## PROBLEM TO WORK ON
Could you copy every entry exactly, with nothing changed?

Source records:

"""

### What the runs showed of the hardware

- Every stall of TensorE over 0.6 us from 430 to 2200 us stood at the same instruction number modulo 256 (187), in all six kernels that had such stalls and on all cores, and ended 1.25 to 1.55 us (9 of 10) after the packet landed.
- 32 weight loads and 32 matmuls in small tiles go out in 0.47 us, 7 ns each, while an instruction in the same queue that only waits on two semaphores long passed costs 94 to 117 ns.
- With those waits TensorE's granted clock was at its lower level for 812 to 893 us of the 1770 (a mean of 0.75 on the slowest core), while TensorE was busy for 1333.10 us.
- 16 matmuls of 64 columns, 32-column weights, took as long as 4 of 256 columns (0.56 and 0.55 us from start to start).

"""

## EXERCISE ANSWER
### What the runs showed of the hardware

- Every stall of TensorE over 0.6 us from 430 to 2200 us stood at the same instruction number modulo 256 (187), in all six kernels that had such stalls and on all cores, and ended 1.25 to 1.55 us (9 of 10) after the packet landed.
- 32 weight loads and 32 matmuls in small tiles go out in 0.47 us, 7 ns each, while an instruction in the same queue that only waits on two semaphores long passed costs 94 to 117 ns.
- With those waits TensorE's granted clock was at its lower level for 812 to 893 us of the 1770 (a mean of 0.75 on the slowest core), while TensorE was busy for 1333.10 us.
- 16 matmuls of 64 columns, 32-column weights, took as long as 4 of 256 columns (0.56 and 0.55 us from start to start).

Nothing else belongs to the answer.